え?嘘だろ?プロポーズって男の方からするんじゃないのか?

最近はそうでもない?

いや、前からそうでもない?


とりあえず、断る選択肢はないので

「いいよ」

と了承の返事をする。

進藤の顔がホッとなって、頬を赤く染めて微笑んできた。


「ありがとう…、改めてこれからよろしくね」

「うん…、こちらこそよろしく」





こうしてオレらも結婚することに決まった。

婚約指輪は後日改めて一緒に買いに行った。

もちろん進藤の両親にも結婚の許しを貰って、オレの親にも報告して。

そして婚約指輪が出来上がった頃にはオレらは既に入籍していた。



プロポーズは自分から出来なかったけど、オレはその指輪を進藤の左手薬指にハメてあげたあと……

「結婚してくれてありがとう」

と指にキスしたのだった――



 

 

***************

 

 




「――なるほど。さすが裁判官、判決は下される側じゃなくて言い渡す側ってことか」

さすが進藤さん、と須本が感心している。

「プロポーズは別に判決じゃないから」

「じゃあつまり一ノ瀬は逆プロポーズを彼女にさせてしまったヘタレ野郎ってことでOK?」

「うるせーよ」

「俺はどうしようかな〜」

「……」


まだ19歳、付き合って2ヶ月しか経ってない明菜ちゃんにするプロポーズを真剣に考えてる須本。

でも3年前、コイツは別の人との結婚を考えていた。

ただ、その時と今とでは表情がまるで違う。

本当に幸せそうで、明菜ちゃんのことが本当に好きなんだなぁ…っていう気持ちがこっちにまで伝わってくる。

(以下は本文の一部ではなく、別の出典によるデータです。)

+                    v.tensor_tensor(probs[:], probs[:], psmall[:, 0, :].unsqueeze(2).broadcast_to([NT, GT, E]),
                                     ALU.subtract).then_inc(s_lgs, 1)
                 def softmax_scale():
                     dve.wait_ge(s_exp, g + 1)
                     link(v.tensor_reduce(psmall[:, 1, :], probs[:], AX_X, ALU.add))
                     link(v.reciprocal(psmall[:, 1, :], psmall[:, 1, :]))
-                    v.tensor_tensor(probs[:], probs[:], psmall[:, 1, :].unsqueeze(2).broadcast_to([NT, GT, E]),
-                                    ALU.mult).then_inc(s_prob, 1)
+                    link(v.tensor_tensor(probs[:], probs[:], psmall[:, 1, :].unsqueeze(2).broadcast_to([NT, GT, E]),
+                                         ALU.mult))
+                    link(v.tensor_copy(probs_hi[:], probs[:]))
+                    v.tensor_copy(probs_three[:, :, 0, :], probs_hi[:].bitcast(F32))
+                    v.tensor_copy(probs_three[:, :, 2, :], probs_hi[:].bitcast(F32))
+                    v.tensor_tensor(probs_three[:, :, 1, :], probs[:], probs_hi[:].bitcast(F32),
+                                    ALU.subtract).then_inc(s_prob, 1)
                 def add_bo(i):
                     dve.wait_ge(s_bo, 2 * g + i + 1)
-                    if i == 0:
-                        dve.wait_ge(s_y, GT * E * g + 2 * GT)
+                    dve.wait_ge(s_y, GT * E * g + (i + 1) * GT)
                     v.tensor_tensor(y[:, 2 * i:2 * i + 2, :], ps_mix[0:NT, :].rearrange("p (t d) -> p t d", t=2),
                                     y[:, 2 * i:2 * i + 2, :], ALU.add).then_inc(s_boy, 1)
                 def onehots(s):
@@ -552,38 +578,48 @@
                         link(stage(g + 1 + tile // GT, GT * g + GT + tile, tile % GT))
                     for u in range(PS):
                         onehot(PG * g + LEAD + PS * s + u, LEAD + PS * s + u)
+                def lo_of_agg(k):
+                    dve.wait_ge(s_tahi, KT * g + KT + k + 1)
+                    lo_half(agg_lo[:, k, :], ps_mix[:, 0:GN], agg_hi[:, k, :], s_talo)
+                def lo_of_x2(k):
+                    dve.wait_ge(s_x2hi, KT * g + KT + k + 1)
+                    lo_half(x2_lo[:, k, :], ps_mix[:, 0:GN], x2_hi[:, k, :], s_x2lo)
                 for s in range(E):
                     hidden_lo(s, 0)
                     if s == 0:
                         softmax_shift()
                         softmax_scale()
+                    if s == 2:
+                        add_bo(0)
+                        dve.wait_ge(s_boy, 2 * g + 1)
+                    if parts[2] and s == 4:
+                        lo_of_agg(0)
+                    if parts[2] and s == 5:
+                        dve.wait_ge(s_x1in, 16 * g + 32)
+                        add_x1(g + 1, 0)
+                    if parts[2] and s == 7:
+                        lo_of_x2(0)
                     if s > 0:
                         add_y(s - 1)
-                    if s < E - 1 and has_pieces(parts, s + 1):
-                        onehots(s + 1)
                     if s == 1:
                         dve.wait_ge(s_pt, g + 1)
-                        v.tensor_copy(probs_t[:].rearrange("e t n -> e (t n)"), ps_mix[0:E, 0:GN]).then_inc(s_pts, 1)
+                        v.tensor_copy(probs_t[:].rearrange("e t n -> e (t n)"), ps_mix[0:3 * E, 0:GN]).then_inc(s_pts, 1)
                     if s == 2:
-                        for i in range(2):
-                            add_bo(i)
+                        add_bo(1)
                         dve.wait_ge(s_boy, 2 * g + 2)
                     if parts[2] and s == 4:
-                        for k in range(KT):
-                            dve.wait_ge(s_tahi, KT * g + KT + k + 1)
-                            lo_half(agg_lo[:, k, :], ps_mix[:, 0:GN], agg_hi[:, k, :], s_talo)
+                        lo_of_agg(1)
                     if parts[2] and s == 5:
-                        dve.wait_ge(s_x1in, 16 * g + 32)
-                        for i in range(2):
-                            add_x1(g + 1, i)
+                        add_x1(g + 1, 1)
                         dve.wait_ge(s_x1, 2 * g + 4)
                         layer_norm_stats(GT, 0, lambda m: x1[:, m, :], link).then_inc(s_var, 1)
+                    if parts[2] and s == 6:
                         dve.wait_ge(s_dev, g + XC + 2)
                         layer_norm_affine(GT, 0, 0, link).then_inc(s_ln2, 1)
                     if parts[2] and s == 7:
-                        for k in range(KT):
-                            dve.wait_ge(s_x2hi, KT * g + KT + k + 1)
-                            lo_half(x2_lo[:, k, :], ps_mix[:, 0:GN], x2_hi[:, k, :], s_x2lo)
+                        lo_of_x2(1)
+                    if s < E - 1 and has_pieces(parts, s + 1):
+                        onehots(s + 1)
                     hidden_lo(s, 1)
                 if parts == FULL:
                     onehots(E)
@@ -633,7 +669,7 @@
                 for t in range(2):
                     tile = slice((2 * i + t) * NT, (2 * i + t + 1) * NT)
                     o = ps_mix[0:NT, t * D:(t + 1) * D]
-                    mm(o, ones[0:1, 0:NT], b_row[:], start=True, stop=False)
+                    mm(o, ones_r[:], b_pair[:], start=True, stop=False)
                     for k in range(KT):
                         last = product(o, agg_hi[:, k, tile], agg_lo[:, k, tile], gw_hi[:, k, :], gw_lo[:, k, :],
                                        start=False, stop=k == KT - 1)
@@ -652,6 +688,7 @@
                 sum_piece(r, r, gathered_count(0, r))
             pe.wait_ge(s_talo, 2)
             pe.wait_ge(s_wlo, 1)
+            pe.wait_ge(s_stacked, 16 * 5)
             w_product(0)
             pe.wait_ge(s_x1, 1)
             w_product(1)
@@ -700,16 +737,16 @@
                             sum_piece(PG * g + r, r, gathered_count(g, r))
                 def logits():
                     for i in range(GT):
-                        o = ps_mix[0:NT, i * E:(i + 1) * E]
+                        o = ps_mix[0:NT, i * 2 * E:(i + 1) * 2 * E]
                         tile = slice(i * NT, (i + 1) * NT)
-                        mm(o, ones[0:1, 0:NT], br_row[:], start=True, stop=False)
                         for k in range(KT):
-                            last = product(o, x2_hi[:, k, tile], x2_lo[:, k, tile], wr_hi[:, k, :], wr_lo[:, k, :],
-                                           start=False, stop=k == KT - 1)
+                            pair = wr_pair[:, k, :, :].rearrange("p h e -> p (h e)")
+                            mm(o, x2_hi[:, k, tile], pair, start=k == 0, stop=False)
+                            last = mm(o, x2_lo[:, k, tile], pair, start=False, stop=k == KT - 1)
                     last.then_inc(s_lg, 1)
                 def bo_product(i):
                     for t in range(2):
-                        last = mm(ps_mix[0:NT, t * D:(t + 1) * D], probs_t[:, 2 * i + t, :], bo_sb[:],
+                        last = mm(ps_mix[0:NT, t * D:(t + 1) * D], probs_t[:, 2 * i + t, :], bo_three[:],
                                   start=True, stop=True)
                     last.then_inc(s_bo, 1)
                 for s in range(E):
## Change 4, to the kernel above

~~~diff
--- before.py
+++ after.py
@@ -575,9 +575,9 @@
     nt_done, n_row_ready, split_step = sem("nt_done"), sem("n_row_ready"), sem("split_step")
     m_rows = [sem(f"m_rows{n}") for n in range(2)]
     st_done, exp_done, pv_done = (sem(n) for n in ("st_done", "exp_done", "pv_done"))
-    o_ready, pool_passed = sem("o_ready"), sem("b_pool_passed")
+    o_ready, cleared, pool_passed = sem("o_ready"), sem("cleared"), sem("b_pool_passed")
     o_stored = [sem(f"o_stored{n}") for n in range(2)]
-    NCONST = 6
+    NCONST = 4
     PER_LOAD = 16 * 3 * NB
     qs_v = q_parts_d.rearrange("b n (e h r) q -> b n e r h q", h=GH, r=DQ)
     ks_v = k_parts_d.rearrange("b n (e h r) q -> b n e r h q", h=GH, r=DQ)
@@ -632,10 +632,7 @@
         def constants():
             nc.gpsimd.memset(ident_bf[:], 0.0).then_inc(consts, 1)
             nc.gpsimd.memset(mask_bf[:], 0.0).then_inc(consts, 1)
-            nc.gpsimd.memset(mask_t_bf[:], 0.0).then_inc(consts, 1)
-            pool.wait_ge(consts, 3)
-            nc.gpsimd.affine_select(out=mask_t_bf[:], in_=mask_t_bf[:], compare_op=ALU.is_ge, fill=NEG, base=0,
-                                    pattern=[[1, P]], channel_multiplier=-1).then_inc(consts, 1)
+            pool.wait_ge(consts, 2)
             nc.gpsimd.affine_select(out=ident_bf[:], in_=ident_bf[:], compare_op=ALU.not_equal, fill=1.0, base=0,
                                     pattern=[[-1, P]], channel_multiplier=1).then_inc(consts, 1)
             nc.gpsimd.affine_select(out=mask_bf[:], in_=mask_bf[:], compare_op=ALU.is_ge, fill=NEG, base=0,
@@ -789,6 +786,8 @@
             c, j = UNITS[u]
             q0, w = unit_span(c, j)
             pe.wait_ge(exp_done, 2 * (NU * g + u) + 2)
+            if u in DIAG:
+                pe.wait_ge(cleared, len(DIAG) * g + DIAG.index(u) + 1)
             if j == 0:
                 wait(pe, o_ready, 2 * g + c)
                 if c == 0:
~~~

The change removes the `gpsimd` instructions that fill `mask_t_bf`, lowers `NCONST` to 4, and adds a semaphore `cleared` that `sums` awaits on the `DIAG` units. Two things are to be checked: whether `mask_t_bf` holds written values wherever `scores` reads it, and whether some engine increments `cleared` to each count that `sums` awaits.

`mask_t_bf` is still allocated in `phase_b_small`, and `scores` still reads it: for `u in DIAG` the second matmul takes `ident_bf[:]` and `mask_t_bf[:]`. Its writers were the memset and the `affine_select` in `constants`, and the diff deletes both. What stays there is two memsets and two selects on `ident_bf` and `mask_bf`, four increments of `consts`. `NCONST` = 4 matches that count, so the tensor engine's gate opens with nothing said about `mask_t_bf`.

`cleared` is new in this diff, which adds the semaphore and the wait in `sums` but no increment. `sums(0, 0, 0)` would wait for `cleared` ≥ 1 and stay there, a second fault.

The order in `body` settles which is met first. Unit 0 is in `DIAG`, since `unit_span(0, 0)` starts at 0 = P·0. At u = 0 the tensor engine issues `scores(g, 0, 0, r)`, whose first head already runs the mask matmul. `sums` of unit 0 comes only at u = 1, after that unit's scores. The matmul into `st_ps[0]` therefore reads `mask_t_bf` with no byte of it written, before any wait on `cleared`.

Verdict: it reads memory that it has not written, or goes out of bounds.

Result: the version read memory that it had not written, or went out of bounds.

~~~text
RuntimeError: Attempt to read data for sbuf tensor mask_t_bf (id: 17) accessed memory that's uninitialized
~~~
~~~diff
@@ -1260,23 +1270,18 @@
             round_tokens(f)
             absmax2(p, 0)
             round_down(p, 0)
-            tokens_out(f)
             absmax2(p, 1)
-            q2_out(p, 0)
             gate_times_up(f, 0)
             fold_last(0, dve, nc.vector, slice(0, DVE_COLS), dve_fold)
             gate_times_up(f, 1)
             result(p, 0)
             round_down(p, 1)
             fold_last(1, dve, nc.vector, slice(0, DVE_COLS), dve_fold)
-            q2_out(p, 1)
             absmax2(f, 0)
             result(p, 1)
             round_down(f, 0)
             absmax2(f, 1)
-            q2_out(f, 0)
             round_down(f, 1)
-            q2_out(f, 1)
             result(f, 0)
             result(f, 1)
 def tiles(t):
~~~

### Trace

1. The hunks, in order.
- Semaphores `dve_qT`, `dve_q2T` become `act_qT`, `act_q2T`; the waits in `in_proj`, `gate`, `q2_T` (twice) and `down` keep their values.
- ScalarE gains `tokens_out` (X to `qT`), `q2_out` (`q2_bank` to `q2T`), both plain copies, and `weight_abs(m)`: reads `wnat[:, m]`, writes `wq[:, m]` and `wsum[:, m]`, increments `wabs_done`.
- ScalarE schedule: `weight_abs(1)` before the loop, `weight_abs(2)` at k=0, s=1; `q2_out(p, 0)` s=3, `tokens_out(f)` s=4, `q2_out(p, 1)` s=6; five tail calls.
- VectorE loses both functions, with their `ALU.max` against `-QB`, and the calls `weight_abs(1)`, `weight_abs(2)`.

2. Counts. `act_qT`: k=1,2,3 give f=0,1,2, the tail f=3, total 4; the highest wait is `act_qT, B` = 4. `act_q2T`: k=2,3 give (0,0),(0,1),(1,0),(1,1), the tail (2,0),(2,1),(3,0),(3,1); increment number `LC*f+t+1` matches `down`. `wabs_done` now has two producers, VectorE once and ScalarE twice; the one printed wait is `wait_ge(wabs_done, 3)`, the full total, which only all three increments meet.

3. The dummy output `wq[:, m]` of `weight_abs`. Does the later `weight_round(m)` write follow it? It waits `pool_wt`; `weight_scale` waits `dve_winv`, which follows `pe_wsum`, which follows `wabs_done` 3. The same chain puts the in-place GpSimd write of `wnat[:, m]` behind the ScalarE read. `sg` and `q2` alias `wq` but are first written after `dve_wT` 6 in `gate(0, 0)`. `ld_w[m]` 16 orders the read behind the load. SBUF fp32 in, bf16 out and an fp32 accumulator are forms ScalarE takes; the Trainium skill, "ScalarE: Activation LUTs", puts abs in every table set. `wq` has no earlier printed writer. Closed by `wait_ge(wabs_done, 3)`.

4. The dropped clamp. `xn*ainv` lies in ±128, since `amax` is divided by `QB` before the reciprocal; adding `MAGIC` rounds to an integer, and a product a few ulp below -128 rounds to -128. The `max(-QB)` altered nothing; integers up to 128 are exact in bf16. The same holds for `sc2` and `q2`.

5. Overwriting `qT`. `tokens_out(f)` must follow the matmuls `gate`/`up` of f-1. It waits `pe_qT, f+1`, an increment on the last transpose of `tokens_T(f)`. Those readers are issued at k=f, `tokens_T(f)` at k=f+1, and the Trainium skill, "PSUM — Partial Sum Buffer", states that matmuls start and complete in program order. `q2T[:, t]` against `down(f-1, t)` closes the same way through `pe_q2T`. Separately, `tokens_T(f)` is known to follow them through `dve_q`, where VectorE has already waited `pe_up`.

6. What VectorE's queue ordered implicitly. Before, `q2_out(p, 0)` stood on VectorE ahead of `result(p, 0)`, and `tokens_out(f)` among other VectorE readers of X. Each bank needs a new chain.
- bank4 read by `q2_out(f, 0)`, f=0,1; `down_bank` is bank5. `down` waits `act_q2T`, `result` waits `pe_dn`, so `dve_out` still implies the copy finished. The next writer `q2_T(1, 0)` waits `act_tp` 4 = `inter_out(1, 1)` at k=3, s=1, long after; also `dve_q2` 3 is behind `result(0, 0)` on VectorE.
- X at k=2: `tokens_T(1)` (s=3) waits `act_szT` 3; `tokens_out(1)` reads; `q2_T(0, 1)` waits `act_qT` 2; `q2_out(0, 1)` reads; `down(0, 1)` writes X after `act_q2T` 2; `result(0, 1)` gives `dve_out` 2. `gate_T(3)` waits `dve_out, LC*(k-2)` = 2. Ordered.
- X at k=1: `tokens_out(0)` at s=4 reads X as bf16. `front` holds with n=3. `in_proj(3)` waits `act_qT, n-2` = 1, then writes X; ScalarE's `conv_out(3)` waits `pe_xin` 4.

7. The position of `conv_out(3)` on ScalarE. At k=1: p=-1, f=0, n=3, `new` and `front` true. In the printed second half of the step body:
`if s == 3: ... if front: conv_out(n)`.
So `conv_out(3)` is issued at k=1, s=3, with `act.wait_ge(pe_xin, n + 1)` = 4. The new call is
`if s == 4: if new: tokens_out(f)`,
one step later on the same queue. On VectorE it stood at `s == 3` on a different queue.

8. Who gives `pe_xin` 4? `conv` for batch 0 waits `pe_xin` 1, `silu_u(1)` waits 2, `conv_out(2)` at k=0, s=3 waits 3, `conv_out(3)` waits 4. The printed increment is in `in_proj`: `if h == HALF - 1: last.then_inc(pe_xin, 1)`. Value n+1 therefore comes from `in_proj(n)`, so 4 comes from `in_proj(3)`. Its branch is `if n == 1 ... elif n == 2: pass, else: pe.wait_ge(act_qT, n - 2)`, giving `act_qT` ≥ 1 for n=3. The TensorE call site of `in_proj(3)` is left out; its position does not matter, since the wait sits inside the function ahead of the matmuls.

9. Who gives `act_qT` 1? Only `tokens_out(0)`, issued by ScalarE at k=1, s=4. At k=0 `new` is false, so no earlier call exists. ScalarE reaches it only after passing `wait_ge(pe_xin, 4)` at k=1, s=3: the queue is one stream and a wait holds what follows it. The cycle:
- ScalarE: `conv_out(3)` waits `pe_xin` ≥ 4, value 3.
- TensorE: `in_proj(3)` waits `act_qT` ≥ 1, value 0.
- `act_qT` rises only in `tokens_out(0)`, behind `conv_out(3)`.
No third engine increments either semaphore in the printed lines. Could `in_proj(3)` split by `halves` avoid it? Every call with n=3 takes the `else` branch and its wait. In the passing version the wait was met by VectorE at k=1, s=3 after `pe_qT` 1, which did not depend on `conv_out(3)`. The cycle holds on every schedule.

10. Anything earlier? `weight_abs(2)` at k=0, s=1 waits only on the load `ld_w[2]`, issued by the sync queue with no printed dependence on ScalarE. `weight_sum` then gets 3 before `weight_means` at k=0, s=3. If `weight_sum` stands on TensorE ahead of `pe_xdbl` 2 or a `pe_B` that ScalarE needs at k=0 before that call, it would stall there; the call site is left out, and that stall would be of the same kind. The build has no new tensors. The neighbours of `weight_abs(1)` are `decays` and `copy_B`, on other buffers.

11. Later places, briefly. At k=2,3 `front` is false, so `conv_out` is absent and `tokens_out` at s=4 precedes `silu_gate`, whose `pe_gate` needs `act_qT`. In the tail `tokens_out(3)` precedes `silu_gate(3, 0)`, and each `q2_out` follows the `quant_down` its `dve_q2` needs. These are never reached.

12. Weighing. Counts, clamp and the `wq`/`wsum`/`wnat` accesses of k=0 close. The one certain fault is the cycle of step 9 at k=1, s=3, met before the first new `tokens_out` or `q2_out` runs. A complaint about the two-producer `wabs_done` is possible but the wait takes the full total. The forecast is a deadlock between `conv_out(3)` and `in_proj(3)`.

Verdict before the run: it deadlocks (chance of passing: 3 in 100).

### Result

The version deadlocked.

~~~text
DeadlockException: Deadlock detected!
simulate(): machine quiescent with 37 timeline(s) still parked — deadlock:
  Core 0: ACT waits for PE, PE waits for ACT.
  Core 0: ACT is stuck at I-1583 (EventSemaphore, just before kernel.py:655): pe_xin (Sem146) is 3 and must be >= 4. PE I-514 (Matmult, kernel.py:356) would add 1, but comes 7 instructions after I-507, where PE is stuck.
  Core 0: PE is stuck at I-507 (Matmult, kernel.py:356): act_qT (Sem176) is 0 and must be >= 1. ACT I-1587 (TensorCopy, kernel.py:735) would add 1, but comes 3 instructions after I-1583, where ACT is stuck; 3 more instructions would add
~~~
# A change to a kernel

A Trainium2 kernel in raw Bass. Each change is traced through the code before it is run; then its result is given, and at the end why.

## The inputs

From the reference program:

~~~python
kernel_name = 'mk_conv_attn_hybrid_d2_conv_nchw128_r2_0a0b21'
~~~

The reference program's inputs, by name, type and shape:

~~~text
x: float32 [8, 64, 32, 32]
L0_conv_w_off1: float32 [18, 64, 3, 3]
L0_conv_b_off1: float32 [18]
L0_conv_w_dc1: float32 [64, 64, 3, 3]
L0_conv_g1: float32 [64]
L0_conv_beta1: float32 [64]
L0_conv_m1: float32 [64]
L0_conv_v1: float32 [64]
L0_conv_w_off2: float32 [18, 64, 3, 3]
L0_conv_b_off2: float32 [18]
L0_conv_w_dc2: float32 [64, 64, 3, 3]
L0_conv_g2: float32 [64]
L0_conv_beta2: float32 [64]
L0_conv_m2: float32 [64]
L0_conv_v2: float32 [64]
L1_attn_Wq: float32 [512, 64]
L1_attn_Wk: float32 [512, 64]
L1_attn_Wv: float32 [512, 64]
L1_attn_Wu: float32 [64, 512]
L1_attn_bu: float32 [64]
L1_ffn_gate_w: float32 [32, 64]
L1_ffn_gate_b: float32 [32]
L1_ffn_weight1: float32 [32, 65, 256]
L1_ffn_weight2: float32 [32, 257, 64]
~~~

「…須本、プロポーズするなら絶対幸せにしろよ。明菜ちゃんを泣かせたら許さないからな」

「それは女の子の父親になった一ノ瀬からの忠告ってわけ?」

「オレは明菜ちゃんのこと、6歳の頃から知ってるからな。一ノ瀬お兄ちゃん好き〜って言われたこともあったし」

「は?ズルすぎだろソレ」

「ははは〜」



オレだって、親友にはやっぱり幸せな結婚をしてほしいと思う。

大事な妻の妹にももちろん幸せな結婚をしてほしい。

ものすごく早い気もしなくもないが、まぁこの二人なら…須本と明菜ちゃんなら、きっと上手くいくと思う。

二人の幸せそうな様子を見る度に、巡り合わせて良かったと心の底から思う今日この頃だった――


 



END

 

 

 

以上、千明と一ノ瀬君の逆プロポーズ話でした〜。
千明からプロポーズしたってのはあちこちで書いてると思うんですが、そういえばそのシーンをちゃんと書いてなかったなと。
ディズニー大好き千明ですので、プロポーズもディズニーでしちゃうよ★
というか一ノ瀬君、30までにはする気とか言ってますが、もう29歳の冬ですよ(笑)いつするつもりだったんでしょうかね…。
あんまり遅くて千明に判決を言い渡されるというねw
でもって須本君は明菜ちゃんともう結婚する気満々みたいですな!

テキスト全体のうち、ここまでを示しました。